Last January, an FBI agent entered a branch of the St. Louis Public Library and requested a list of all the sign-up sheets showing names of people who used library computers on Dec. 28, 2002. Even though the FBI agent did not have a warrant or subpoena, the library quickly surrendered the list of all users. The FBI acted because someone phoned in a tip that they “smelled something strange” about a library patron of Middle Eastern descent.

Welcome to America under the Patriot Act. One person claims to “smell something,” and the feds can round up everyone’s records. From books you check out to credit card purchases, money transfers to medications, your activities are now subject to federal surveillance. Uncle Sam now has a blank check to search and pry—all in the name of security.

Last October, then House Majority Leader Dick Armey branded our own Justice Department “the biggest threat to personal liberty in the country.” And while that characterization of a Republican Justice Department makes many conservatives cringe, the DOJ has been working overtime to expand its power —and the biggest danger may be yet to come.
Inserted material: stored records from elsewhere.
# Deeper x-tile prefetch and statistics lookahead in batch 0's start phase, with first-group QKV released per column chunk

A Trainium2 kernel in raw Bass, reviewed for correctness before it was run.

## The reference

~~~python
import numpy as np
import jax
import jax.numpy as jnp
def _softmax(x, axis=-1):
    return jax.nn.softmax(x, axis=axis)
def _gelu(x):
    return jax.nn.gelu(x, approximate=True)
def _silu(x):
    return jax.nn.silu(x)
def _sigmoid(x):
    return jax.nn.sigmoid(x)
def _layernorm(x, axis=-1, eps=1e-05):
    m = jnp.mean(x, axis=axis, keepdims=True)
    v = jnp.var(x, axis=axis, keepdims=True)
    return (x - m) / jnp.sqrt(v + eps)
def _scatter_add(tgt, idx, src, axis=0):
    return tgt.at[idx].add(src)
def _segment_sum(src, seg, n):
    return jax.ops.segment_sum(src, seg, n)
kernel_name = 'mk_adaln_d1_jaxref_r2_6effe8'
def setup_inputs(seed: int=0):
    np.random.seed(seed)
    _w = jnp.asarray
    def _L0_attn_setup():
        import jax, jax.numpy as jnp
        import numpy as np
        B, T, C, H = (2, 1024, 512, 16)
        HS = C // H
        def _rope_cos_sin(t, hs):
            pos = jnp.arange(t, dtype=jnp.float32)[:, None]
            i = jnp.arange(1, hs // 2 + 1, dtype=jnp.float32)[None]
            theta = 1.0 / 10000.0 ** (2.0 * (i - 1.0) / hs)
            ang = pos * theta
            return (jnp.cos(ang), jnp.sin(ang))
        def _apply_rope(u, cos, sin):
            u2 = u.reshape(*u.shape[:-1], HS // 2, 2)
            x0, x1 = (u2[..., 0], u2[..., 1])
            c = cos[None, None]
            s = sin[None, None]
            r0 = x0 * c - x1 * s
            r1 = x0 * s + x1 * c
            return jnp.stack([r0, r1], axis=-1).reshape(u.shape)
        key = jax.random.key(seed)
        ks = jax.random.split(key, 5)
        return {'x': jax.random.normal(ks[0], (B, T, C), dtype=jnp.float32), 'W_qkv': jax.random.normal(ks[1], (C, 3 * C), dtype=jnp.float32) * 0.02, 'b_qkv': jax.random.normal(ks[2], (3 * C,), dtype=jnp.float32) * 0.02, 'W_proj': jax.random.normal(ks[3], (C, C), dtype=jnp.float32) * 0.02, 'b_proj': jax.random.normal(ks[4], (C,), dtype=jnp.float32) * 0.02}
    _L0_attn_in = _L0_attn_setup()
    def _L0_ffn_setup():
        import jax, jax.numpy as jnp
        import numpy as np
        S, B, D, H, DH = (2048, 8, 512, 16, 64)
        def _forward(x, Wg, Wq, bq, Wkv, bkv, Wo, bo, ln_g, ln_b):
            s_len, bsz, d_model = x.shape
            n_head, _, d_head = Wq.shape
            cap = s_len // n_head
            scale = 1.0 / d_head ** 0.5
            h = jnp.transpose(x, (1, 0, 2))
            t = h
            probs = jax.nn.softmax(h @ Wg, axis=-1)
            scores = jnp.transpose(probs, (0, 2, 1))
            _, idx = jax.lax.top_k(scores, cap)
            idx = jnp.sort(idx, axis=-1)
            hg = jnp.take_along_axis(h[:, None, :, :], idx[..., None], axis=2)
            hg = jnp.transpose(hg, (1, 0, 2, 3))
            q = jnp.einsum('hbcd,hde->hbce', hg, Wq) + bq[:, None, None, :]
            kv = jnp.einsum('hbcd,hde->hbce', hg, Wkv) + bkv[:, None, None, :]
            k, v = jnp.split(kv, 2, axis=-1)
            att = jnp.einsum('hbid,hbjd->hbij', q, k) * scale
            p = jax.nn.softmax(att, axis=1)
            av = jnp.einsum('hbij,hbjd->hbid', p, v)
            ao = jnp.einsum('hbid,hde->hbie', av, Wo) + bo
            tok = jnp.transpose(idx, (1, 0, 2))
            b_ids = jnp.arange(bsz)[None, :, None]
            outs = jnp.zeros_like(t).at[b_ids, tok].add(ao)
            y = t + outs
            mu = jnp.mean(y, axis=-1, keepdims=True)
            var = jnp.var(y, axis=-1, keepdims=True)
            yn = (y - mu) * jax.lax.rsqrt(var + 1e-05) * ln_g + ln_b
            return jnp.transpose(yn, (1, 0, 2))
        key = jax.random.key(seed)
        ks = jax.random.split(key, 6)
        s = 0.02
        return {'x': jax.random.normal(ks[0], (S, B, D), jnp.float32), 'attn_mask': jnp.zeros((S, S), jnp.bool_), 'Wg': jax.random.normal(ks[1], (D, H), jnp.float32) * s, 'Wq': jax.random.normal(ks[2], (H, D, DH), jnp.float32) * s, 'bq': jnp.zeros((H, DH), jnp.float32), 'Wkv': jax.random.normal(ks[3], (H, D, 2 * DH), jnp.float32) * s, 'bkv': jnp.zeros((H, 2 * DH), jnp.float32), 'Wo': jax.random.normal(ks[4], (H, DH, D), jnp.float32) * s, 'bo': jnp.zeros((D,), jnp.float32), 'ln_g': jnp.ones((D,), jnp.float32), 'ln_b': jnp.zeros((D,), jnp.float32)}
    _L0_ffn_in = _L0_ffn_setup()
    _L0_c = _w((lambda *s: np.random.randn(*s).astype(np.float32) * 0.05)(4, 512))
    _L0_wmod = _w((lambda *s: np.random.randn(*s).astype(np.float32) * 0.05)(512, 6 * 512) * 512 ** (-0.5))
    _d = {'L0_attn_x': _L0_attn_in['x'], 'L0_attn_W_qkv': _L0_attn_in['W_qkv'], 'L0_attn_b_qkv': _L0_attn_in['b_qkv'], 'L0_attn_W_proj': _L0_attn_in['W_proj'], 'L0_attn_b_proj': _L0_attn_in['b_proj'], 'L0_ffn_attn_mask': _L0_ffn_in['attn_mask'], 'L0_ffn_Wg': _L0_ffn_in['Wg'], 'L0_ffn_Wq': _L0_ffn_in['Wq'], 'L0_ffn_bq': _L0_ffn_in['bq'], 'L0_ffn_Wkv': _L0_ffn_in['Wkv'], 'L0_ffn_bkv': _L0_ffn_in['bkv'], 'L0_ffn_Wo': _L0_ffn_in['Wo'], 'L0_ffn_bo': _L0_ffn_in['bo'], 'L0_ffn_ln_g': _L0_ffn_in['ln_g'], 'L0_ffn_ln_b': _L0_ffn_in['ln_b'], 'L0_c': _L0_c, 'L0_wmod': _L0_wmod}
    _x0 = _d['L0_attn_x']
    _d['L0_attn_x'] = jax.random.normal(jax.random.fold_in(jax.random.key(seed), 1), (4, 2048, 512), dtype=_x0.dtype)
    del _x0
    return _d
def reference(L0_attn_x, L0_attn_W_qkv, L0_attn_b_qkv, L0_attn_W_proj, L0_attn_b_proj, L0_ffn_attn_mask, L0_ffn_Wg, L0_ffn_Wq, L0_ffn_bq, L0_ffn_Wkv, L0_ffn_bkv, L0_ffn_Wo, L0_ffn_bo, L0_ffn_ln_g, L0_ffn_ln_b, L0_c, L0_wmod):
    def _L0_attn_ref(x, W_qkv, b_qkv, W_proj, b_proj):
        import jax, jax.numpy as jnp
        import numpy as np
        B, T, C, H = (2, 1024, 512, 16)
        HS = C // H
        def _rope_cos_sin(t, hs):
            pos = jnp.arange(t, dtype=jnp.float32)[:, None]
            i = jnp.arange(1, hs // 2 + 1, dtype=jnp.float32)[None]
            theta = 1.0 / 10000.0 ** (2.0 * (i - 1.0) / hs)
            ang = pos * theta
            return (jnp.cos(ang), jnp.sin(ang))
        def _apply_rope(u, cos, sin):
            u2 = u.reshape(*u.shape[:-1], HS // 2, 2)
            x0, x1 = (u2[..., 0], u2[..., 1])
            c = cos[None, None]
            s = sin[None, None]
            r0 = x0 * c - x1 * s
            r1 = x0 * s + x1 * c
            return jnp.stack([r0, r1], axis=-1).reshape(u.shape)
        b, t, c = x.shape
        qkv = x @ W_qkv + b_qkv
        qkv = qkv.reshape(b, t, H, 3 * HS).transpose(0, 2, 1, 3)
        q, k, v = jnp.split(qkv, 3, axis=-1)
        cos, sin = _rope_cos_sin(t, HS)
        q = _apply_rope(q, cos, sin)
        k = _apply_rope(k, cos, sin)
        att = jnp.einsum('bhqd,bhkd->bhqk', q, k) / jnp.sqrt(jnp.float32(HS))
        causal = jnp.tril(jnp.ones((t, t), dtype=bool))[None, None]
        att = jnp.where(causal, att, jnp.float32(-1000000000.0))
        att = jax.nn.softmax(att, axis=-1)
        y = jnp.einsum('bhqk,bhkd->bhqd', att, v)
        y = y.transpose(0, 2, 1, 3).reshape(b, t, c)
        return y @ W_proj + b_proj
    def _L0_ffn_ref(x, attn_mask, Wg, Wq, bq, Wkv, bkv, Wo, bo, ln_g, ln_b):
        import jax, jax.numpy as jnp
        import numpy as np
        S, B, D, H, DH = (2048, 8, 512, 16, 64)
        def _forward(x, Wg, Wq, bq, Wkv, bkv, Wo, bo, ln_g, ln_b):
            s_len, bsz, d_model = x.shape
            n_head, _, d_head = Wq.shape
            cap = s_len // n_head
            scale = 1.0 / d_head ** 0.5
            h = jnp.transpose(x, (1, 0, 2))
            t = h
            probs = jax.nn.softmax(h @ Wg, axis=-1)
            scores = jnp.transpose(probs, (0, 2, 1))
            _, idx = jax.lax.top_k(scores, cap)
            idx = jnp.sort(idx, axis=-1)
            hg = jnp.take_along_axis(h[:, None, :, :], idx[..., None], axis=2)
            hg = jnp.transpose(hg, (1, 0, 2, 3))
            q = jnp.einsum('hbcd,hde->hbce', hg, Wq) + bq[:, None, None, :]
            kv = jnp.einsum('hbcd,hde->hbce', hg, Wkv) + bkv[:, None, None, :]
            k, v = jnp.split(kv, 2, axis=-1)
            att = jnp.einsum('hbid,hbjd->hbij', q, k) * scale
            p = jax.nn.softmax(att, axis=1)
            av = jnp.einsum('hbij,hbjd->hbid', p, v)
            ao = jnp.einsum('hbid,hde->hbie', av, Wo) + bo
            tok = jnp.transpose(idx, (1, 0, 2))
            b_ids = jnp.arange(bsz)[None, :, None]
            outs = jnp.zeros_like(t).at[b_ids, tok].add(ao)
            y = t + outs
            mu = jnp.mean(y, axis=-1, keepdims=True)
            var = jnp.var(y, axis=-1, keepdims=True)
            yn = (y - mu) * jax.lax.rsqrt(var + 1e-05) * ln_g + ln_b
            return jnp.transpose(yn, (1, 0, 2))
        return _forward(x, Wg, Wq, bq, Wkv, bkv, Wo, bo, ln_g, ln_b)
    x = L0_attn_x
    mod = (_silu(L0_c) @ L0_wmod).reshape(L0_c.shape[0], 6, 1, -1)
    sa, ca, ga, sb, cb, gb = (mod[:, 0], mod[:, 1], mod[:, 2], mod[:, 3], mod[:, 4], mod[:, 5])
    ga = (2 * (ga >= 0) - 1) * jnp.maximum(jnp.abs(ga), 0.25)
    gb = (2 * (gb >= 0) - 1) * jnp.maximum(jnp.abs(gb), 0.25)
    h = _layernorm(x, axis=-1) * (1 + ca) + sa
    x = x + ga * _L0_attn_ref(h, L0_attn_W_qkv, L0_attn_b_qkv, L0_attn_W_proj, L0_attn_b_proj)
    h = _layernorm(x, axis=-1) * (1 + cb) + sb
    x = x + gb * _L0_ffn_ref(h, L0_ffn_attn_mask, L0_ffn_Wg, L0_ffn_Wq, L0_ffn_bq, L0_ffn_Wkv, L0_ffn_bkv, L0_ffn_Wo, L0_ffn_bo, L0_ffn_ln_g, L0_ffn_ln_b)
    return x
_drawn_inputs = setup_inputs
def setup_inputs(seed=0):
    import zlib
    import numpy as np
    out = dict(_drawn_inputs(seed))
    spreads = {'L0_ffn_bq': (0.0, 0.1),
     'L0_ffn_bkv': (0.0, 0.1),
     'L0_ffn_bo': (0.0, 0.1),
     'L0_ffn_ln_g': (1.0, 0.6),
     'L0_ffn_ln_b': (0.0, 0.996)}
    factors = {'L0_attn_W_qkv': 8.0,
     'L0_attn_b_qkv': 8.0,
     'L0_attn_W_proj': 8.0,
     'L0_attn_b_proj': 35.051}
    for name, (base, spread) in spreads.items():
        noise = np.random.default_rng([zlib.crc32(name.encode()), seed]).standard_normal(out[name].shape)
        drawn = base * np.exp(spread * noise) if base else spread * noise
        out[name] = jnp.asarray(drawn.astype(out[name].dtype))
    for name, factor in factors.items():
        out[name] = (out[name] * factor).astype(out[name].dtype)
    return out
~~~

When John Ashcroft was in the U.S. Senate, he was a leader in the fight to protect Americans’ privacy. In an August 1997 op-ed, Ashcroft declared, “This is no reason to hand Big Brother the keys to unlock our e-mail diaries, open our ATM records, read our medical records, or translate our international communications.” His early days as attorney general showed a keen appreciation for the Bill of Rights’ constraints. That changed on 9/11. Within days of the Twin Towers’ collapse, Ashcroft began strong-arming Congress to enact sweeping anti-terrorism legislation—and Americans seemed ready to trade a measure of liberty to restore their shaken security. The month of the attacks, an NBC/Wall Street Journal poll found 78 percent willing to have Internet activity monitored. The administration took this as free rein, moving swiftly to enact the Patriot (Provide Appropriate Tools Required to Intercept and Obstruct Terrorism) Act. Some of its provisions were simply updates to existing law. As. Sen. Russell Feingold (D-Wis.), the only senator to vote against the act observed, “It made sense to stiffen penalties and lengthen or eliminate statutes of limitation for certain terrorist crimes.” But the Patriot Act goes far beyond “good government” amendments.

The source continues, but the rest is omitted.